GABRIEL GARCÍA MÁRQUEZ, 2

»Im modernen Lateinamerika«, schreiben Ben Fallaw und Samuel Brunk, »wimmelt es von Helden«.3 Wie viele es auch geben mag: Im kontinentalen Ranking politischer Megagestalten nimmt Simón Bolívar, ›El Libertador‹, seit knapp zweihundert Jahren den Spitzenplatz ein – völlig zu Recht, wie es scheint. Schließlich vollbrachte der militärische Befreier und politische Baumeister halb Südamerikas im jahrelangen Kampf gegen die Spanier ein Titanenwerk, das die Welt veränderte. Obendrein besaß der ›lateinamerikanische Napoleon‹, wie ihn viele nannten, ein intellektuelles Format, dem seine Mitstreiter nicht gewachsen waren. Bestens vertraut mit den antiken und zeitgenössischen Philosophen der Alten Welt, schrieb er politische Traktate, kühne Staatsverfassungen und kluge Essays, begeisterte mit rhetorischen Talenten und glänzte mit einem Stil, der sein riesiges Œuvre auch heute noch zu einem Lesevergnügen macht. Selbst das Liebesleben des siegreichen Generals und Präsidenten mehrerer Länder bot Nahrung für den Heldennimbus. Vom Schlachtfeld in die Betten: Das Heer von Frauen – Gelegenheitsgeliebten, verheirateten Damen der besseren Gesellschaft, Prostituierten und einigen etwas längeren Beziehungen –, mit dem sich Bolívar amüsierte, dürfte selbst auf dem Heimatkontinent der Machos rekordverdächtig sein. Eine historische Ausnahmefigur, deren ungebrochener Nachruhm ihren tatsächlichen Meriten gerecht wird?

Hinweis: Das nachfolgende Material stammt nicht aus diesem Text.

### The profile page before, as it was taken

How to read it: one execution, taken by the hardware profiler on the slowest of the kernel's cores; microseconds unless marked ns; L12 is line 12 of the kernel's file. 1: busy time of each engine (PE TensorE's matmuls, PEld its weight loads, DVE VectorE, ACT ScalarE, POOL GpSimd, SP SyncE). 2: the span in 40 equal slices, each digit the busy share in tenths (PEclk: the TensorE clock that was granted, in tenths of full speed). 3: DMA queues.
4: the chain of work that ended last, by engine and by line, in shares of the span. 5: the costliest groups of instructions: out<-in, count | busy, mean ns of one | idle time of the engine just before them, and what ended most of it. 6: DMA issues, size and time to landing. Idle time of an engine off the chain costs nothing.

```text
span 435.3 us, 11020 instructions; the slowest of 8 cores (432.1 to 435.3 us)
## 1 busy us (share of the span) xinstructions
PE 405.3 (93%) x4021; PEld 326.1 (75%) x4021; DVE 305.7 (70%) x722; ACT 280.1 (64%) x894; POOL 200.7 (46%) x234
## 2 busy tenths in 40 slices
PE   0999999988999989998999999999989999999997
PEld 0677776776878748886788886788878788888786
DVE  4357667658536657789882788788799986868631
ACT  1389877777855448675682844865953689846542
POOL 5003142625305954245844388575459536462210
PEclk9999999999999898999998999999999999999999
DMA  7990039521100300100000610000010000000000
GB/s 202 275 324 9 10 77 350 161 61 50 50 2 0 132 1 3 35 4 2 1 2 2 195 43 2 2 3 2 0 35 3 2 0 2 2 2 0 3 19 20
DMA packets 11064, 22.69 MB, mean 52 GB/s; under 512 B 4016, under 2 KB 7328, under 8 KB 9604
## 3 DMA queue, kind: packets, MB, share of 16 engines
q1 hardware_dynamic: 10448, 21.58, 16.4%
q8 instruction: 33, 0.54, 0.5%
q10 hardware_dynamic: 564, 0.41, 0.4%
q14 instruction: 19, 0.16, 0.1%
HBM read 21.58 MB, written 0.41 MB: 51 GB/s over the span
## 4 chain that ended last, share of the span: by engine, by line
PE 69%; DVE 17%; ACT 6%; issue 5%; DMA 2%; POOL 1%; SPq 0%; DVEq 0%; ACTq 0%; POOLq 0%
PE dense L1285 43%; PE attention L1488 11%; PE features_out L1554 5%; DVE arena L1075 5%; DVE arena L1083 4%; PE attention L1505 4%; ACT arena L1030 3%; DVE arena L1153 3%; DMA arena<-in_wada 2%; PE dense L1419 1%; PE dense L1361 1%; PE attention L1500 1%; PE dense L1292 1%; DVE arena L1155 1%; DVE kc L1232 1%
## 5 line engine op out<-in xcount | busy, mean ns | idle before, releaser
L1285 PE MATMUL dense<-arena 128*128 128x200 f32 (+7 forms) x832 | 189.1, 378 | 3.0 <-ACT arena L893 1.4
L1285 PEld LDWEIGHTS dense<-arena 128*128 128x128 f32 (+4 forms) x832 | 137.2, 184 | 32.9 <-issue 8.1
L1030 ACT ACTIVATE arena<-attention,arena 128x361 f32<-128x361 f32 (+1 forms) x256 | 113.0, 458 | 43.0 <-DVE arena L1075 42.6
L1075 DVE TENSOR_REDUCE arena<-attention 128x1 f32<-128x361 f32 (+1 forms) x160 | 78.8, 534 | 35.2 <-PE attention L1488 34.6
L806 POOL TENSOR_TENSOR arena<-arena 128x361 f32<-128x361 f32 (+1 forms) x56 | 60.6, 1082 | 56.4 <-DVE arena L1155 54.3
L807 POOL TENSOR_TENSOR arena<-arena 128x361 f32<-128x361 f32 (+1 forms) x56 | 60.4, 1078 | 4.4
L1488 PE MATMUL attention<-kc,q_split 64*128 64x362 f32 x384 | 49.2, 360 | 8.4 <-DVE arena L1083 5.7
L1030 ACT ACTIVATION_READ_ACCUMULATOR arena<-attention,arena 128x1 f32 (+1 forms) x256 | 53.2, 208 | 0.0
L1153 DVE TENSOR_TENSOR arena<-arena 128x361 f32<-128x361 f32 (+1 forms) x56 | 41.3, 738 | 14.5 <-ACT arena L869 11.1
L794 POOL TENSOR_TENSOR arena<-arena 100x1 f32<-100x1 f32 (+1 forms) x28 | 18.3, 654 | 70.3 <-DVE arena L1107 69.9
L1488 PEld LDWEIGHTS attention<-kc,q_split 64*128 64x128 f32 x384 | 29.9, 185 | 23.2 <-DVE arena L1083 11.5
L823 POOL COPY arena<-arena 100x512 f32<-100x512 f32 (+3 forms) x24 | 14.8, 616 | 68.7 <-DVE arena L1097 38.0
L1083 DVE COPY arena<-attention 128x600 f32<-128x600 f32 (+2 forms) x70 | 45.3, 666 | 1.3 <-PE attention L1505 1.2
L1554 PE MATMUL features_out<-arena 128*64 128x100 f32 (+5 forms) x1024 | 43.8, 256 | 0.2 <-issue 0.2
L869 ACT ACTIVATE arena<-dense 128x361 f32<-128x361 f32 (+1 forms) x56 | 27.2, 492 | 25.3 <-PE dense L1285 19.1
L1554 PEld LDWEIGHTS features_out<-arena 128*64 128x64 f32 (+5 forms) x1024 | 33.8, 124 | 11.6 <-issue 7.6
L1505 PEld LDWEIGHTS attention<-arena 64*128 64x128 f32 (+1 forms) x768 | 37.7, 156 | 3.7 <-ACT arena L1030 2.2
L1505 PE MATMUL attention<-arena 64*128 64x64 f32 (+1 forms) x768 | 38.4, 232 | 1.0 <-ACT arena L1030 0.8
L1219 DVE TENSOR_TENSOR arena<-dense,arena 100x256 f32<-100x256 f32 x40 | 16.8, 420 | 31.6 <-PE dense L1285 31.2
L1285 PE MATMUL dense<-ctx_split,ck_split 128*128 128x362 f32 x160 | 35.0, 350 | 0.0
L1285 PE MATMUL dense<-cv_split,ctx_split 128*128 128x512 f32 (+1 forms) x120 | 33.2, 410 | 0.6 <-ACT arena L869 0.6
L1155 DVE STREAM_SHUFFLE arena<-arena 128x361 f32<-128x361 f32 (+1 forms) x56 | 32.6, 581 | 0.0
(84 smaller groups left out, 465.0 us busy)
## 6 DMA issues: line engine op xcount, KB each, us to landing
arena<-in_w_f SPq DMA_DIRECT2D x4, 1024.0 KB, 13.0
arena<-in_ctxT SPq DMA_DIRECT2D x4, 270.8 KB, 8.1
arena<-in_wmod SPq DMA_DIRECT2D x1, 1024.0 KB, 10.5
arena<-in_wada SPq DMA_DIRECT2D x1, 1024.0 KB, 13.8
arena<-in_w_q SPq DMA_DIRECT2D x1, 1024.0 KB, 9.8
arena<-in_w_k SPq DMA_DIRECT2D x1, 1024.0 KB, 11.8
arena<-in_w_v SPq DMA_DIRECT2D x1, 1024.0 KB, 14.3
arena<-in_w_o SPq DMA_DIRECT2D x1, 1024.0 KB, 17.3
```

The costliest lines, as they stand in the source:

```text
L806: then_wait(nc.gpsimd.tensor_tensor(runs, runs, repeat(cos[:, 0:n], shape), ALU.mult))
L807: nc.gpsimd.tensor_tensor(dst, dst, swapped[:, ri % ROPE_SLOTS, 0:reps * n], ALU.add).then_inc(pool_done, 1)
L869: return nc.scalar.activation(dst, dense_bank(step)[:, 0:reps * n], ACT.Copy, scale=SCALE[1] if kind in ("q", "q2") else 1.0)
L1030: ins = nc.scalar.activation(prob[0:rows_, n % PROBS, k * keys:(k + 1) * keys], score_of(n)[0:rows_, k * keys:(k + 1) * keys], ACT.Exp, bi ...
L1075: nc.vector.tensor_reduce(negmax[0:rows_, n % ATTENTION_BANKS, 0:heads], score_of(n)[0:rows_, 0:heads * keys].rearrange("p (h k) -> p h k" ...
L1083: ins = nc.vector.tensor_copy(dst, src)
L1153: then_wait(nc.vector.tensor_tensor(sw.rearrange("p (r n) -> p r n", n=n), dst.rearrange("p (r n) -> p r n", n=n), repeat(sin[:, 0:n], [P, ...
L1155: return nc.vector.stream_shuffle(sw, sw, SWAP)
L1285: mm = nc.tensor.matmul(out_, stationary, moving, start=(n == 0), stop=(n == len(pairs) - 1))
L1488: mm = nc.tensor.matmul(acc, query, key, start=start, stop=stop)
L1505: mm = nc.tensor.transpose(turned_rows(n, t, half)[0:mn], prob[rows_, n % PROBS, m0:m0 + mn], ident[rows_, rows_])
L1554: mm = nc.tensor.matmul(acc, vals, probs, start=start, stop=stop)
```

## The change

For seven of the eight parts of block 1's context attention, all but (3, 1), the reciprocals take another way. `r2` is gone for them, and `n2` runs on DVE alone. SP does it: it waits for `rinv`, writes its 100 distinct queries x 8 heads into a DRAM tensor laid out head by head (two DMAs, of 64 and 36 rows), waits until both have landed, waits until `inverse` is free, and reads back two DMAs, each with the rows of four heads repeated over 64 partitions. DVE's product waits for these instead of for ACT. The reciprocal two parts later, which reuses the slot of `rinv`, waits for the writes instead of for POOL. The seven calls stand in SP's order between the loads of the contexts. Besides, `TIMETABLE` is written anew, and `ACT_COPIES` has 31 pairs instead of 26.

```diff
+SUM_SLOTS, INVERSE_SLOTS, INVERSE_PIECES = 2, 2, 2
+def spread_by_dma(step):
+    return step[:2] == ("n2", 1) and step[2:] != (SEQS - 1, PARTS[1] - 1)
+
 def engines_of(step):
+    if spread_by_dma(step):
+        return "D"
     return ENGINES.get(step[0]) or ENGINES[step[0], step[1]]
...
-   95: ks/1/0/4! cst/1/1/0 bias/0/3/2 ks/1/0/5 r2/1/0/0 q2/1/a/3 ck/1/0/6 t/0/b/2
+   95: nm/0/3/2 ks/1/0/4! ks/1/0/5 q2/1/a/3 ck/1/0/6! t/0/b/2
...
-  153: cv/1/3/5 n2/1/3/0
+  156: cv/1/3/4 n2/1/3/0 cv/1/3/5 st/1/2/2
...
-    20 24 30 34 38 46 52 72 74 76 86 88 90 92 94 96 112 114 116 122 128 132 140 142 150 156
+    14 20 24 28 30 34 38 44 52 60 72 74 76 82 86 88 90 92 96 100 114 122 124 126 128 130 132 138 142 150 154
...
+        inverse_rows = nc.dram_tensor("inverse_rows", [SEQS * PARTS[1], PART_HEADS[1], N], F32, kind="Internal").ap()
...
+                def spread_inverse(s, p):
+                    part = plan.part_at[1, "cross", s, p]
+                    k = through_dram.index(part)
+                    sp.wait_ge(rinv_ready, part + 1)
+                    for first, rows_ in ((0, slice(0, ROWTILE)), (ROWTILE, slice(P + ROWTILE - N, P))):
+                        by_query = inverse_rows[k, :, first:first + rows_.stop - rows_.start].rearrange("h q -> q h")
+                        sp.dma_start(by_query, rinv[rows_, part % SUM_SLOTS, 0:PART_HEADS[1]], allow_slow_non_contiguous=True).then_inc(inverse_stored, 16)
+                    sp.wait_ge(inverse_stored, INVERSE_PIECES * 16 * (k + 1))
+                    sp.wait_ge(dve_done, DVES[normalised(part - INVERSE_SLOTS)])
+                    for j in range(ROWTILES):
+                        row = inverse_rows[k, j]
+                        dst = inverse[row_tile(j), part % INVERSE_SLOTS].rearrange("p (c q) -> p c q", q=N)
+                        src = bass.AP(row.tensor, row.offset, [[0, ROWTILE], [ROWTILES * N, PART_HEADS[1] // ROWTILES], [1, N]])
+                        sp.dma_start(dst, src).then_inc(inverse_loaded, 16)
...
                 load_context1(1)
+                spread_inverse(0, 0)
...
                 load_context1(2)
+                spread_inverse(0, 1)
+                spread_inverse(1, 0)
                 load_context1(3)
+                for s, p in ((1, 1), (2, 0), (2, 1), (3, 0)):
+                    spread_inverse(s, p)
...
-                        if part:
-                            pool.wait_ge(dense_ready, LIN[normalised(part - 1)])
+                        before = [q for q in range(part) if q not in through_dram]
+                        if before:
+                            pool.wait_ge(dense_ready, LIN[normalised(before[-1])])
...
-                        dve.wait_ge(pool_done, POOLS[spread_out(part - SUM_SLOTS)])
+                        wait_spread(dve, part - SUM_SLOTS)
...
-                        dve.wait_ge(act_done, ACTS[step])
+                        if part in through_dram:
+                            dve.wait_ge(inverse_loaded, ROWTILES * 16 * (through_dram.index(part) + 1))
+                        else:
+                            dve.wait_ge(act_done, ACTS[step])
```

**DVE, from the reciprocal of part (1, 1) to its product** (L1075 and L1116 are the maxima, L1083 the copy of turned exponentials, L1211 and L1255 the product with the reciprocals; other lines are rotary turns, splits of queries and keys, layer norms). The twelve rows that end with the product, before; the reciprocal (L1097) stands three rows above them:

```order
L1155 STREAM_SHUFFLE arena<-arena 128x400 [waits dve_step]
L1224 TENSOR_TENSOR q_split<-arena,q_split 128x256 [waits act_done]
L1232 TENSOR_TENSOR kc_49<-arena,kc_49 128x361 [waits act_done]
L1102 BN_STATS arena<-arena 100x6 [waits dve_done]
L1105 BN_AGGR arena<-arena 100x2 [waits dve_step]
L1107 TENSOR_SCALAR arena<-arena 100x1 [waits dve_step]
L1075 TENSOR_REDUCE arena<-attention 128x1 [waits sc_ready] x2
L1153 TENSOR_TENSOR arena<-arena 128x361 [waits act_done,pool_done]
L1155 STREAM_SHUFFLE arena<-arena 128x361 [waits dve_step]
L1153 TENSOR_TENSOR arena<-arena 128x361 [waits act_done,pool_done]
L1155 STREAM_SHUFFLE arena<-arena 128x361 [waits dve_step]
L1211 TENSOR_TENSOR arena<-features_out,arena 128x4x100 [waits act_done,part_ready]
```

Verfügte auch Bolívar, wie die Helden des magischen Realismus in der lateinamerikanischen Literatur, über die Fähigkeit, sein Grab zu verlassen, dann würde ihn die Prominenz, die er in Lateinamerika noch immer genießt, aber wohl trotzdem in Erstaunen versetzen. Wundern würde er sich zunächst darüber, dass sich dieses Grab, mit allen Insignien eines Helden, ja eines Heiligen, mitten in Caracas, seiner Geburtsstadt befindet. Hatten ihn seine Landsleute nicht als vogelfreien Verräter ins Exil getrieben – nach Kolumbien –, wo er wenige Jahre später, arm und verbittert, gestorben war? Dennoch befindet er sich in einer prächtigen Gruft im geliebten Heimatboden und wird seit Generationen, noch dazu von allen politischen Lagern, als (›Vater des Heimatlandes‹) gefeiert. Seit in Miraflores, dem Präsidentenpalast in Caracas, Hugo Chávez regiert, avancierte der berühmteste Sohn des Landes sogar zum Namensgeber der ›Bolivarischen Republik Venezuela‹ – nach Bolivien nun der zweite Staat, der nach ihm benannt wurde. Doch damit nicht genug: Seit mehr als anderthalb Jahrhunderten von Liberalen und Konservativen, Diktatoren und Demokraten gleichermaßen zur nationalen Ikone verklärt, wimmelt es im heutigen Venezuela geradezu von ›bolivarischen Zirkeln‹, ›bolivarischen Gewerkschaften‹, ›bolivarischen Schulen‹, ›bolivarischen Universitäten‹ … Für viele besonders überraschend, dass sich der reiche Aristokrat und Liebhaber autoritär-elitärer Regierungsformen obendrein zum Bannerträger eines ›Sozialismus des 21. Jahrhunderts‹ mauserte. Könnte er heutzutage den venezolanischen Präsidentenpalast besuchen – er verstünde wohl die Welt nicht mehr.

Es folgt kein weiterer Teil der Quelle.